DETAILED DESCRIPTION
[0020] The invention therefore relates to a process for the
preparation of 4-[2-(5-ethyl-2-pyridyl)ethoxy]nitrobenzene that
comprises the step of reacting 2-(5-ethyl-2-pyridyl)ethanol with
1-fluoro-4-nitrobenzene in acetone and in the presence of an alkali
metal hydroxide.
[0021] The alkali metal hydroxide according to the invention may be
selected from the group consisting of sodium hydroxide and
potassium hydroxide, the alkali metal hydroxide is preferably
potassium hydroxide.
[0022] The starting material 2-(5-ethyl-2-pyridyl)ethanol is
commercially available or may be obtained by means of known organic
chemical synthesis.
[0023] The weight ratios between 2-(5-ethyl-2-pyridyl)ethanol and
1-fluoro-4-nitrobenzene are preferably in the range from 1:1 to
1:3.
[0024] Once the raw product according to the invention is obtained
in a solution, it may preferably be extracted by sequential
extractions with known water/organic solvent systems, more
preferably with water/toluol systems.
[0025] The resulting 4-[2-(5-ethyl-2-pyridyl)ethoxy]nitrobenzene
compound may therefore be converted to pioglitazone according to
the invention.
[0026] Specifically, the intermediate
4-[2-(5-ethyl-2-pyridyl)ethoxy]nitrobenzene is mainly reduced to
4-[2-(5-ethyl-2-pyridyl)ethoxy]aniline through palladium-carbon
catalyst in the presence of hydrogen, preferably at a pressure in
the range from 1 to 4 atm, and the resulting
4-[2-(5-ethyl-2-pyridyl)ethoxy]aniline is then converted to
methyl-2-chloro-3-[4-[2-(5-ethyl-2-pyridyl)ethoxy]phenyl]propionate
in the presence of hydrochloric acid, sodium nitrite and methyl
acrylate.

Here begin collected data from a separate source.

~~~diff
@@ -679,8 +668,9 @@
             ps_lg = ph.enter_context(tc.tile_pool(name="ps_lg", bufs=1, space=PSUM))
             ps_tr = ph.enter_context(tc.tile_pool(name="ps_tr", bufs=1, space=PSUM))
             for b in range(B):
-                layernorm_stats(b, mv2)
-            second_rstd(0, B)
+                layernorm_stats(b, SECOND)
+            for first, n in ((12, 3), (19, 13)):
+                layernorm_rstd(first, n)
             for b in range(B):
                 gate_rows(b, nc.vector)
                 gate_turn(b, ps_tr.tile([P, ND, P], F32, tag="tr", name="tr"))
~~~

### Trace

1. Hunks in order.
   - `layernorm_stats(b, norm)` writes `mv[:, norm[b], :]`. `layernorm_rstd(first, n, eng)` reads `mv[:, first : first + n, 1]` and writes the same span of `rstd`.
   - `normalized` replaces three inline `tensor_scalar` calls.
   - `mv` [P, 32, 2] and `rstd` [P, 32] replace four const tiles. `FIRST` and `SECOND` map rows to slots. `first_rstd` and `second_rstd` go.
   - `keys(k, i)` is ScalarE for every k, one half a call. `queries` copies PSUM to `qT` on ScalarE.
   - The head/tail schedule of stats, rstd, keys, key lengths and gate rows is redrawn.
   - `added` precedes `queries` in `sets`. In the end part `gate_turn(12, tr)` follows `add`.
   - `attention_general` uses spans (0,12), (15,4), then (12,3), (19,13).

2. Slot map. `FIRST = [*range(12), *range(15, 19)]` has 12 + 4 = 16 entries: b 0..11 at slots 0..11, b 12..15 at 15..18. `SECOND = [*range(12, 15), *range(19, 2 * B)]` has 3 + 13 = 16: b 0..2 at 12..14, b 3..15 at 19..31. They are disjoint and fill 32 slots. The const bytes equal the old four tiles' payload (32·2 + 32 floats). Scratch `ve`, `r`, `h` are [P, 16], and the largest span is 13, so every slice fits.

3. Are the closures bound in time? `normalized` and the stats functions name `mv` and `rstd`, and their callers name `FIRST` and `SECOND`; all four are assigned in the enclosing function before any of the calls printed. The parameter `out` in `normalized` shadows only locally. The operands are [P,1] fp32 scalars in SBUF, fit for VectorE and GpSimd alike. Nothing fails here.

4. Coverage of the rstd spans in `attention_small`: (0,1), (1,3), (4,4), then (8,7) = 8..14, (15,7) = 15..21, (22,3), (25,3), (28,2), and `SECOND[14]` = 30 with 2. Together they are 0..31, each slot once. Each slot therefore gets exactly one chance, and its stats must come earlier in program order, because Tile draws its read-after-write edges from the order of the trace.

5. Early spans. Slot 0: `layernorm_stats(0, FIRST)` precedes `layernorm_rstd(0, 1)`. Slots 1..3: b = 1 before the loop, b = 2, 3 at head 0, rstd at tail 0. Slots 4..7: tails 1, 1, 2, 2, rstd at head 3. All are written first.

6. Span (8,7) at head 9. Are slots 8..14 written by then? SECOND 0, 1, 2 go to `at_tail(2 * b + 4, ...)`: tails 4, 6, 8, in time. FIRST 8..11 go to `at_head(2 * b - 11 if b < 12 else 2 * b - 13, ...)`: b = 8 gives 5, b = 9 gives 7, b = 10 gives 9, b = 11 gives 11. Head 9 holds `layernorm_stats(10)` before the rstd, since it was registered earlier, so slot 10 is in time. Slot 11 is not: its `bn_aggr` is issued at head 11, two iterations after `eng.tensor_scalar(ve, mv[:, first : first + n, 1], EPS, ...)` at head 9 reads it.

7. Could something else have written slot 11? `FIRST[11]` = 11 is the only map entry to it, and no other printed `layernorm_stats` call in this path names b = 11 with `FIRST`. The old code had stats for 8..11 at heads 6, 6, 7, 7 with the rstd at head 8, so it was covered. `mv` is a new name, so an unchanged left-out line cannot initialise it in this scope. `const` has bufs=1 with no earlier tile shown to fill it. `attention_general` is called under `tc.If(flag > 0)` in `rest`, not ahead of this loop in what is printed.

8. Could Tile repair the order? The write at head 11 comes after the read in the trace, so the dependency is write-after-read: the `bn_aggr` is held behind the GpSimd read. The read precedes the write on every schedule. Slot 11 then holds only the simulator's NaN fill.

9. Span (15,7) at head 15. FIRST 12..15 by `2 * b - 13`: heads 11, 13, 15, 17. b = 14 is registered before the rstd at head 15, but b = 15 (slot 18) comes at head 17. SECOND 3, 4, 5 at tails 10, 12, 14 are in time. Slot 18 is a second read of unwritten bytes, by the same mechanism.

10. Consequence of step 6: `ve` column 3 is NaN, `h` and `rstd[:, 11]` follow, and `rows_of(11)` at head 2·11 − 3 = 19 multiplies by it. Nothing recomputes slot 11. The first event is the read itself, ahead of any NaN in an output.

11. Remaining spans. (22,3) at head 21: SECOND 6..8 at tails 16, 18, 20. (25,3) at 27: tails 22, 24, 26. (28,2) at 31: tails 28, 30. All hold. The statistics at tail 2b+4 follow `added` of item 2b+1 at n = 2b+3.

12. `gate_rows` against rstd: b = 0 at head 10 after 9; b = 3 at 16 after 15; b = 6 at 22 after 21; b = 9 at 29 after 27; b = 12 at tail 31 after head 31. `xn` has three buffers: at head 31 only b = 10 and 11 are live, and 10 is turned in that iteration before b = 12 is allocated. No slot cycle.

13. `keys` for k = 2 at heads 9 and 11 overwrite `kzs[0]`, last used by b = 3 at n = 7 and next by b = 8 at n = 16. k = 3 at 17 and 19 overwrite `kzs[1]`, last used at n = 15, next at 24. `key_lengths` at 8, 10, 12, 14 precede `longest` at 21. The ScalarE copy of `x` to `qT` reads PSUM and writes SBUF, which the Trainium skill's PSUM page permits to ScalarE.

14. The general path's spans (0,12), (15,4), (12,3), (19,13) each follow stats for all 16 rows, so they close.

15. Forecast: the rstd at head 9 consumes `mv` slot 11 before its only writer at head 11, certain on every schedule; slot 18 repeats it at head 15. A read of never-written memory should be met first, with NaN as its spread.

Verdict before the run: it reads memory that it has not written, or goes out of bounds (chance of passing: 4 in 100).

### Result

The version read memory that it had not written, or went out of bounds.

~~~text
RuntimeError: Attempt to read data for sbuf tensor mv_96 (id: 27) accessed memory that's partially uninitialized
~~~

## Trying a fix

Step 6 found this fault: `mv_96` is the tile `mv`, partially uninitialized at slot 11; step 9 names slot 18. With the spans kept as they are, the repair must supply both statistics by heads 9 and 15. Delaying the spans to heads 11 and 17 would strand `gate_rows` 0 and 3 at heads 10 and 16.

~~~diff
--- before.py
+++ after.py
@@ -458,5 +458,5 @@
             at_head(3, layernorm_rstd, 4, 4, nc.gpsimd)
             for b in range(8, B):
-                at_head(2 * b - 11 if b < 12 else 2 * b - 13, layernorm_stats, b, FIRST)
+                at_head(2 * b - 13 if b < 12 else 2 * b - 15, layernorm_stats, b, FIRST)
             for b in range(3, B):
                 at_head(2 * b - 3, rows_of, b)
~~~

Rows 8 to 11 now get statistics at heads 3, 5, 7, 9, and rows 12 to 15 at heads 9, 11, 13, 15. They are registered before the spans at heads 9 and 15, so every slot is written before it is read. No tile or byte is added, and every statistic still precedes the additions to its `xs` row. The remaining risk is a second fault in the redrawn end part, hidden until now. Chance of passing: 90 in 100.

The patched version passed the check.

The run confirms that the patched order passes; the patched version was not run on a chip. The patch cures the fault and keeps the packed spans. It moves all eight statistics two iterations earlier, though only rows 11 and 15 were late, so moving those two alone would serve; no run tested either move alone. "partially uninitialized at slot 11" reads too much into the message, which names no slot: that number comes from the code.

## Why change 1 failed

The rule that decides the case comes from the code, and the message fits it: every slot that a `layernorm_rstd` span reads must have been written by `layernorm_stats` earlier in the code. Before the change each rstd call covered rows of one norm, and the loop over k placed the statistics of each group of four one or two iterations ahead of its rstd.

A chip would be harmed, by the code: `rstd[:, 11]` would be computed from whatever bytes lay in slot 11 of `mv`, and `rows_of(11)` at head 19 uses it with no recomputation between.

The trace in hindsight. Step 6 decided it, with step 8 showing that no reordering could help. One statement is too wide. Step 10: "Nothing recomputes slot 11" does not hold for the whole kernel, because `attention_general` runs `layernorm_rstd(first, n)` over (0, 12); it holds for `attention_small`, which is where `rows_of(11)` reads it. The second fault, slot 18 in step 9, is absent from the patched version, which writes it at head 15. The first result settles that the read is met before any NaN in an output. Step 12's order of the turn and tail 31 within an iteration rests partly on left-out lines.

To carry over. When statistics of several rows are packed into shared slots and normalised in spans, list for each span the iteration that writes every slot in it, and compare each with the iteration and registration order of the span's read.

Advantageously, the inventors of the present invention
have in fact found that hydrochloric acid could be used instead of
the prior art hydrobromic acid, thus obtaining a quantitative yield
of
methyl-2-chloro-3-[4-[2-(5-ethyl-2-pyridyl)ethoxy]phenyl]propionate,
which could then be converted to thiazolidinedione, thus avoiding
at the same time the corrosive/etching effect on the systems, which
is generally associated to prior art hydrobromic acid.
[0027] The resulting
methyl-2-chloro-3-[4-[2-(5-ethyl-2-pyridyl)ethoxy]phenyl]propionate
compound is converted in the presence of thiourea to
5-[4-[2-(5-ethyl-2-pyridyl)ethoxy]benzyl]-2-imino-4-thiazolidinedione,
which is transformed in raw pioglitazone in the presence of
hydrochloric acid.
[0028] The raw pioglitazone product may then be subjected to
purification and subsequently transformed in the corresponding
hydrochloride salt through the use of hydrochloric acid in ethanol
solvent. The pioglitazone hydrochloride resulting from the process
of the invention corresponds to the crystal form defined as Form I
in document WO03/026586.
[0029] An example of the process of the invention now follows by
way of non-limitative example.
Example 1
Step a: Preparation of
4-[2-(5-ethyl-2-pyridyl)ethoxy]nitrobenzene
[0030] 25.0 g of 2-(5-ethyl-2-pyridyl)ethanol and 100 g of acetone
were loaded in a flask of appropriate capacity. The mixture was
brought to 15-20.degree. C. and 25.0 g of potassium hydrate were
added while cooling was maintained. 1-fluoro-4-nitrobenzene (30.0
g) was then poured while maintaining the temperature at
15-20.degree. C. The temperature of 15-20.degree. C. was maintained
for at least 4 hours. 20 g of 80% acetic acid, 125 g of distilled
water, 75 g of toluol were added after monitoring by TLC, at the
end of the reaction and maintaining the temperature in the range of
15-20.degree. C. The solution was subsequently stirred at
15-20.degree. C. for at least 15 minutes, and the lower aqueous
phase was then separated and discarded. Distilled water (25 g) was
added to the organic phase. After stirring at 15-20.degree. C. for
at least 15 minutes, the lower aqueous phase was separated and
discarded. 30.0 g of distilled water were then added to the organic
phase. The solution was brought to the temperature of 25-35.degree.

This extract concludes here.